Deputados da Frente Parlamentar Mista para o Desenvolvimento da Indústria Elétrica e Eletrônica correm contra o tempo para tentar retirar do texto da Proposta de Emenda à Constituição 186/19, conhecida como PEC Emergencial, a redução de incentivos fiscais a fabricantes de eletroeletrônicos que estão fora da Zona Franca de Manaus.

A Frente Parlamentar foi acionada, na semana passada, pela Associação Brasileira da Indústria Elétrica e Eletrônica (Abinee) para propor as mudanças na PEC Emergencial temendo um desequilíbrio no mercado de tecnologia.

“Temos conversado com lideranças de cada Estado e pedindo que conversem com o presidente da Câmara, Arthur Lira (PP-AL), porque muitos serão prejudicados com a redução da Lei de Informática”, disse o deputado federal Vitor Lippi (PSDB-SP), secretário da Frente Parlamentar, ao Valor.

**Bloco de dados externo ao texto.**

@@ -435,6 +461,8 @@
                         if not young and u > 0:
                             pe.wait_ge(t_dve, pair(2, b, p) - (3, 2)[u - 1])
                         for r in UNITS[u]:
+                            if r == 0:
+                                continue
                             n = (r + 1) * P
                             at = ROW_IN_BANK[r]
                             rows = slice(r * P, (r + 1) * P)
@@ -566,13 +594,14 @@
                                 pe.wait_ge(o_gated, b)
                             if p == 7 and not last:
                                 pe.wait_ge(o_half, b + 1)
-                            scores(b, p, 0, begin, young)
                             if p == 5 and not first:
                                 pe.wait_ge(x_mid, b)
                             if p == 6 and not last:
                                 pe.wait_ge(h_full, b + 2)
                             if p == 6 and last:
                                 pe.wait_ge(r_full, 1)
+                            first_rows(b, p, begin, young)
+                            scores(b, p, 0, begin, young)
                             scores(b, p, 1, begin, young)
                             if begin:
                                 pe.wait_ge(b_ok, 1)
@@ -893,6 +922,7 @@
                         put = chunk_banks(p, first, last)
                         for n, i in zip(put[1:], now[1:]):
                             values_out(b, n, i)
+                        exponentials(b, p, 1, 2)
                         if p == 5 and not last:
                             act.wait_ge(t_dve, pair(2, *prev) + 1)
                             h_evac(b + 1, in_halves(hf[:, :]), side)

A PEC Emergencial propõe a redução do crédito previsto pela Lei de Informática a empresas que estão fora da Zona Franca de Manaus. Hoje, a lei beneficia 512 empresas no país desde que invistam pelo menos 5% do faturamento bruto em pesquisa e desenvolvimento. Deste total, 491 empresas estão foram da Zona Franca de Manaus, sendo 170 no Estado de São Paulo, 83 em Minas Gerais e 78 em Santa Catarina. “Os fabricantes de eletroeletrônicos estão desesperados”, disse Lippi.

O deputado defende que o tema seja retirado da PEC Emergencial e discutido na reforma tributária. Segundo ele, o vice-presidente da Câmara, Marcelo Ramos (PL-AM), também está empenhado na retirada do trecho referente à Lei de Informática. “Nem ele, que é de Manaus, acha justo”, diz o deputado.

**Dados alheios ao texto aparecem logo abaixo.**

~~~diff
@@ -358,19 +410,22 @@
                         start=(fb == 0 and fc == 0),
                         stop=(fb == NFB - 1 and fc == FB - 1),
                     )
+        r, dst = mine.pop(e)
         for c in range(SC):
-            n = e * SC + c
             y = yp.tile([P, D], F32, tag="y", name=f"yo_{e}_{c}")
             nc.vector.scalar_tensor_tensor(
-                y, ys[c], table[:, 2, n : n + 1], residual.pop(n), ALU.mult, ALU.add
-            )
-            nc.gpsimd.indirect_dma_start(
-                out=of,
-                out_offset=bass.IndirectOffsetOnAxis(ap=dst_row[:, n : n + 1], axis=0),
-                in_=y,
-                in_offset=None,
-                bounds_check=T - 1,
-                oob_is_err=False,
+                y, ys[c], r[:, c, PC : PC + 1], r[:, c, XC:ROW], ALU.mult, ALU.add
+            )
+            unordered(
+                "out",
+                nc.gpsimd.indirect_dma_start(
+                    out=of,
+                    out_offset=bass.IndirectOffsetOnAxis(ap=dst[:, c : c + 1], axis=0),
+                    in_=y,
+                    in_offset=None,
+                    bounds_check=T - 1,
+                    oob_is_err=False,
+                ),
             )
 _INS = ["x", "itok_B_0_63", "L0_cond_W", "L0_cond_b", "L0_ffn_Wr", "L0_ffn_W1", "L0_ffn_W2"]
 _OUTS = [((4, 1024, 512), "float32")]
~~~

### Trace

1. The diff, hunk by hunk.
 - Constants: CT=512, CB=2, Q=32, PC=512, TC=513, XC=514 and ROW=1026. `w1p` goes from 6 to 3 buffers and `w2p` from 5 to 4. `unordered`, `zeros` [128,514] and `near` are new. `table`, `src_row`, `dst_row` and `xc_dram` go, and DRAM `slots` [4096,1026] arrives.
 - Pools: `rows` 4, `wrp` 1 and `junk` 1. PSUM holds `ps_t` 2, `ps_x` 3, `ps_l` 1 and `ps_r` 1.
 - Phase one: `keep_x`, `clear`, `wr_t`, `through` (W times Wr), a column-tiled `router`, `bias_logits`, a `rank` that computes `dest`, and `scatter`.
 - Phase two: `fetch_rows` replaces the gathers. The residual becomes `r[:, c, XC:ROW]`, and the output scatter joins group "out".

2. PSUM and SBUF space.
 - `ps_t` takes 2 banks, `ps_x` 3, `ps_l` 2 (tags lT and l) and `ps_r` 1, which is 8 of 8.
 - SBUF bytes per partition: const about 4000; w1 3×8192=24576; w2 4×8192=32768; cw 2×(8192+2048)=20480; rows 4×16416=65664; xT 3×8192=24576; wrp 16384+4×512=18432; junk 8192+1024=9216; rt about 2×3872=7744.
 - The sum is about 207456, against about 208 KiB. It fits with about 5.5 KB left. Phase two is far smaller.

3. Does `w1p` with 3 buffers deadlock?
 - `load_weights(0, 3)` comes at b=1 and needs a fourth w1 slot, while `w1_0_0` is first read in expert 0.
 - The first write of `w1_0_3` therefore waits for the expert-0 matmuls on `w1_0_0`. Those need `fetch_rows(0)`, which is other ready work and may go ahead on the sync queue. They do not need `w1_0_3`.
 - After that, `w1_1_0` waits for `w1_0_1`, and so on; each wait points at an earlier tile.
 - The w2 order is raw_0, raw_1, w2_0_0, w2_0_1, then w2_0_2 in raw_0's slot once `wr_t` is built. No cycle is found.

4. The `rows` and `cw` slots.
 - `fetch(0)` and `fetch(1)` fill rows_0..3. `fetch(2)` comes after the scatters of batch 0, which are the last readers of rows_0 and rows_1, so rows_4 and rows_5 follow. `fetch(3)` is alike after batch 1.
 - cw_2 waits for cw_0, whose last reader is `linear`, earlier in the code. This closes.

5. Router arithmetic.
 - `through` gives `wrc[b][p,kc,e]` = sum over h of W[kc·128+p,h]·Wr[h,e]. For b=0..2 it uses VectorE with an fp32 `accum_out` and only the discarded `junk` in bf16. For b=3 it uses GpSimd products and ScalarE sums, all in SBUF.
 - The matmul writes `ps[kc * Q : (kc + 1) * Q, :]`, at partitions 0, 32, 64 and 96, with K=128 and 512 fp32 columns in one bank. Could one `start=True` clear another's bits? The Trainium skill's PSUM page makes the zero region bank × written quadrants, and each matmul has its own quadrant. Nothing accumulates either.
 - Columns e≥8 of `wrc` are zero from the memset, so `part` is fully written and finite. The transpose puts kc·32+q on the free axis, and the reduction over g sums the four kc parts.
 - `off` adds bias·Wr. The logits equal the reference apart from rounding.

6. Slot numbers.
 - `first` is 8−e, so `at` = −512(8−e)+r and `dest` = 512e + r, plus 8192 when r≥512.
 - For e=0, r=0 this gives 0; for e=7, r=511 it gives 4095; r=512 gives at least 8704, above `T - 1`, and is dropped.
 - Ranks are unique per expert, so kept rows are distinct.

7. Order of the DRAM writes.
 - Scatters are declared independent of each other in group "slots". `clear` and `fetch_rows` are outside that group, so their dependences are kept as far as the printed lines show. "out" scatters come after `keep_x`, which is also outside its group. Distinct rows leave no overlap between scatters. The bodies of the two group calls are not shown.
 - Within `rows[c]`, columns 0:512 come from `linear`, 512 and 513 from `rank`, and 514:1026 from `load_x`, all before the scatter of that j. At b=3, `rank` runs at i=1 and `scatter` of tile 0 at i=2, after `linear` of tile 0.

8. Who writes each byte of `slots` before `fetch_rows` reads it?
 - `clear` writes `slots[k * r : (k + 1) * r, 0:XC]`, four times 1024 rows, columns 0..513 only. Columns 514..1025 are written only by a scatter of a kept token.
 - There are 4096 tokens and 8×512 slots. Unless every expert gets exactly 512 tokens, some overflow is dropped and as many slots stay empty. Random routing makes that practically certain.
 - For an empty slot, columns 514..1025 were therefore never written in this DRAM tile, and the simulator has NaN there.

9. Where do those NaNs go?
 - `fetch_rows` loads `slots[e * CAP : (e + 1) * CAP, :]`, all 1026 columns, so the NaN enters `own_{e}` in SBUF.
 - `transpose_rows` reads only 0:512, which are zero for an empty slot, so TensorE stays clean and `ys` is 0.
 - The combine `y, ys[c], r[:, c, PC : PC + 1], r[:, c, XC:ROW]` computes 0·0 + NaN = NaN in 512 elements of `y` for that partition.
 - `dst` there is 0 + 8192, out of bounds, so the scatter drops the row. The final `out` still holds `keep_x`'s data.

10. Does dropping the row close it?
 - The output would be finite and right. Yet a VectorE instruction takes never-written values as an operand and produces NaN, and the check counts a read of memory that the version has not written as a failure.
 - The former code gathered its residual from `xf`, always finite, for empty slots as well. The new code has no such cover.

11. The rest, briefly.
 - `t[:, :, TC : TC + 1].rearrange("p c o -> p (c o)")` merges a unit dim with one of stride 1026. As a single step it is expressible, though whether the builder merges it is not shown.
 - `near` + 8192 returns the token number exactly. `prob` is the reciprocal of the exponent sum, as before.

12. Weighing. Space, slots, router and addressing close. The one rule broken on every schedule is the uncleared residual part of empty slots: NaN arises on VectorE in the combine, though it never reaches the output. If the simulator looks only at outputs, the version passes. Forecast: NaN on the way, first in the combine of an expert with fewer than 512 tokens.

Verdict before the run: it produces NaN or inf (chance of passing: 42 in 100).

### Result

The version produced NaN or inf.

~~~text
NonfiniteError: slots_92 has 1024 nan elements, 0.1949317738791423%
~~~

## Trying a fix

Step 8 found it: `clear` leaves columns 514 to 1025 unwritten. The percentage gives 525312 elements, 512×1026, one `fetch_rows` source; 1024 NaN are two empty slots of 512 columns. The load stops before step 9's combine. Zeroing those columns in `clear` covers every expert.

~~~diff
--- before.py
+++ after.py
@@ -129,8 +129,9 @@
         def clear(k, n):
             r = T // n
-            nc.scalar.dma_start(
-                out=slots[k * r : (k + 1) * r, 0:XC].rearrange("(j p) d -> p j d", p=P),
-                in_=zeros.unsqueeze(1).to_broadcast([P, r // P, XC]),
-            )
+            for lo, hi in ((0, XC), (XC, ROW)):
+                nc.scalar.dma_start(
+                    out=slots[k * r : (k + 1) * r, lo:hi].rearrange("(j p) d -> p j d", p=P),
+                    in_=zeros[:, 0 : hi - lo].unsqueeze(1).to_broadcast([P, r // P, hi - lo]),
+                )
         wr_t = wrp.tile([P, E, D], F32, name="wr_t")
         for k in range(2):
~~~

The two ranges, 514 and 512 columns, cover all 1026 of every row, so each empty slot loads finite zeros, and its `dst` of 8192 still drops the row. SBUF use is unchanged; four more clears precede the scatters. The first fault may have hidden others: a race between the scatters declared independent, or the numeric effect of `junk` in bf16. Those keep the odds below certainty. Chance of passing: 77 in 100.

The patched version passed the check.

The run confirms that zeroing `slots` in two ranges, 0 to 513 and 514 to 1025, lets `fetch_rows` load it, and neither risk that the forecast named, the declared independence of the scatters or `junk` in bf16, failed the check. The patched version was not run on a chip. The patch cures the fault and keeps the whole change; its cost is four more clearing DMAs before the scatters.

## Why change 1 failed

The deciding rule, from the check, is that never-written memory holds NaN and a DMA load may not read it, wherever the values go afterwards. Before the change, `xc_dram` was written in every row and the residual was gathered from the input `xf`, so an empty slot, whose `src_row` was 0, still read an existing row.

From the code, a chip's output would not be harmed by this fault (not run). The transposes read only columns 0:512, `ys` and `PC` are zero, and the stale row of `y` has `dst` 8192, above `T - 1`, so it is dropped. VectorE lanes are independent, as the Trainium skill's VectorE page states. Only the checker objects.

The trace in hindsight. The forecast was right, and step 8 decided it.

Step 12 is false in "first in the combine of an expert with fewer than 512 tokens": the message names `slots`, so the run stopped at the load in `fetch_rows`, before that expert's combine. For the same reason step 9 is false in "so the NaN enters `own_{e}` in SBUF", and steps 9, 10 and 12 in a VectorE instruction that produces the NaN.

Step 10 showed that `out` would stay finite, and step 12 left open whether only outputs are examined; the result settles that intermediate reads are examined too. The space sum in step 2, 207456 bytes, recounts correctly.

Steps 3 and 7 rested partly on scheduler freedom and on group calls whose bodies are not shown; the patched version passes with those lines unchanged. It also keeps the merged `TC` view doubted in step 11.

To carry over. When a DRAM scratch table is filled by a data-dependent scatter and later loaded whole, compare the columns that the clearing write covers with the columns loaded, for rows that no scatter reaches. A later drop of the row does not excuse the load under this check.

Caso o texto siga como está, o deputado prevê uma ofensiva do setor contra os benefícios da Zona Franca de Manaus, além da migração em massa das empresas para a região. “Isso pode acabar com 120 mil empregos diretos gerados pelas empresas que estão fora de Manaus, além de 377 centros de pesquisa de desenvolvimento que se beneficiam pela Lei de TI.”

Lippi atenta também que a migração de empresas para Manaus, onde há isenção total de impostos como Pis e Cofins, reduz a arrecadação do setor para o governo. “É uma medida lesiva e pouco inteligente do ponto de vista de estratégia de desenvolvimento”, afirma o deputado.

Além disso, o deputado também ressalta que a Zona Franca de Manaus não teria como absorver 491 empresas, caso todas decidissem migrar para a região, o que pode levar à saída definitiva de fabricantes de eletroeletrônicos do país. “É exatamente o contrário do que precisamos hoje para sair da crise, que é crescer e gerar emprego”, diz o deputado. “Seria um desastre para o setor.”